About array names and addresses of arrays in C

Question

I had the following code :

#include<stdio.h>

void main()
{
    int * a;
    int arr[2];
    arr[1] = 213 ;
    arr[0] = 333 ;
    a = &arr ;
    printf("\narr %d",arr);
    printf("\n*arr %d",*arr);
    printf("\n&arr %d",&arr);

    printf("\n%d",a[1]);
}

On running this simple program i get the output as follows :

arr -1079451516
*arr 333
&arr -1079451516
213

Why is it that both arr and &arr give the same result ? I can understand that arr is some memory location and *arr or arr[0] is the value stored at the position, but why is &arr and arr same ?

Answer 1

arr is treated like a constant pointer, it evaluates to the memory address where your integer array is located. The memory location arr evaluates to cannot be changed. It does not make sense to ask for the address of arr, because there is no place in memory where this constant pointer is stored.

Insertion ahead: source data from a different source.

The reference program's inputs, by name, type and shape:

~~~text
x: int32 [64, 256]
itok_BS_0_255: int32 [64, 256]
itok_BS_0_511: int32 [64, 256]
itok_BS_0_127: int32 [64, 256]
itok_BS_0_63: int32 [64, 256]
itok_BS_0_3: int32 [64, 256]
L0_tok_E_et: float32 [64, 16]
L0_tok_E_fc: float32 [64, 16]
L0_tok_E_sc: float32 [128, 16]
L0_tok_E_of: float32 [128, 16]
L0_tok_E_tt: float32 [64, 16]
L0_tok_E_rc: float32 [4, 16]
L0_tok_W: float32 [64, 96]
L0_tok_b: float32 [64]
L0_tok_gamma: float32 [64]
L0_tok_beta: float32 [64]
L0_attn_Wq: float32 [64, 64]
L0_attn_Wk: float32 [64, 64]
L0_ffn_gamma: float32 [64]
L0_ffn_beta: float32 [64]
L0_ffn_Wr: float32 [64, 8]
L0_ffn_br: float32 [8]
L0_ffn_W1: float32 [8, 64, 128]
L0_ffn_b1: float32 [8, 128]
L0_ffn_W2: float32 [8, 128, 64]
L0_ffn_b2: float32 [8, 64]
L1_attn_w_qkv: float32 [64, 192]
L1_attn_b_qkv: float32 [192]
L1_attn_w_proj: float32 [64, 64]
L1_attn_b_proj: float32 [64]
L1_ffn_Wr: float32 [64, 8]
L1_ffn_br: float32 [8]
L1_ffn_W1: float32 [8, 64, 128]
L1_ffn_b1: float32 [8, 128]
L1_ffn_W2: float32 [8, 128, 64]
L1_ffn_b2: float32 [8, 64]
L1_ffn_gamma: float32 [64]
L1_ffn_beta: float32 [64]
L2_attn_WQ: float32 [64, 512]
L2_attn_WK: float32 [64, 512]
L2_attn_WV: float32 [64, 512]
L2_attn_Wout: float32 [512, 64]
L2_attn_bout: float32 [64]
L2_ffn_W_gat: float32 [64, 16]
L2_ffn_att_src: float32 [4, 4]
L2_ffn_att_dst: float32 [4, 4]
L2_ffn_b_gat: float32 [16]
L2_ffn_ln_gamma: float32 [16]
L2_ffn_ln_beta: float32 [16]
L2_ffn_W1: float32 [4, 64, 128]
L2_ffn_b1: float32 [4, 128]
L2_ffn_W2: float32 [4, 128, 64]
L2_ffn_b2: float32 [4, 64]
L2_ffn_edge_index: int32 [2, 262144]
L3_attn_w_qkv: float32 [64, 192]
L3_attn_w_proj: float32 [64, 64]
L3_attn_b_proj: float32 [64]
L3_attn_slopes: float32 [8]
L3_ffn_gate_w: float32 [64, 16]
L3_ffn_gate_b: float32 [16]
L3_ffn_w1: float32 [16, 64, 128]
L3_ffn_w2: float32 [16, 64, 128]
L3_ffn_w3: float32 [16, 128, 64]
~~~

The non-constant pointer that you declared, a, is a location in memory that can hold a pointer (the location of something else in memory, in this case the start of the arr array). Therefore &a will evaluate to a memory address other than -1079451516. The pointer "a" has a memory address allocated for it because you could change a to point to something else, storing that address in the pointer a. arr can never be re-defined in this function so there is no need to store it in memory.

Answer 2

Almost any time you use an expression with array type, it immediately "decays" to a pointer to the first element. arr becomes a pointer with type int*, and this pointer is what's actually passed to printf. &arr is a pointer with type int (*)[2] (pointer to array of two ints). The two pointers have the same address, since they both point at the beginning of the array.

(One notable exception to the array-to-pointer conversion is in a sizeof argument.)

Answer 3

They're the same by definition (i.e. because the language designers chose them to mean the same thing.)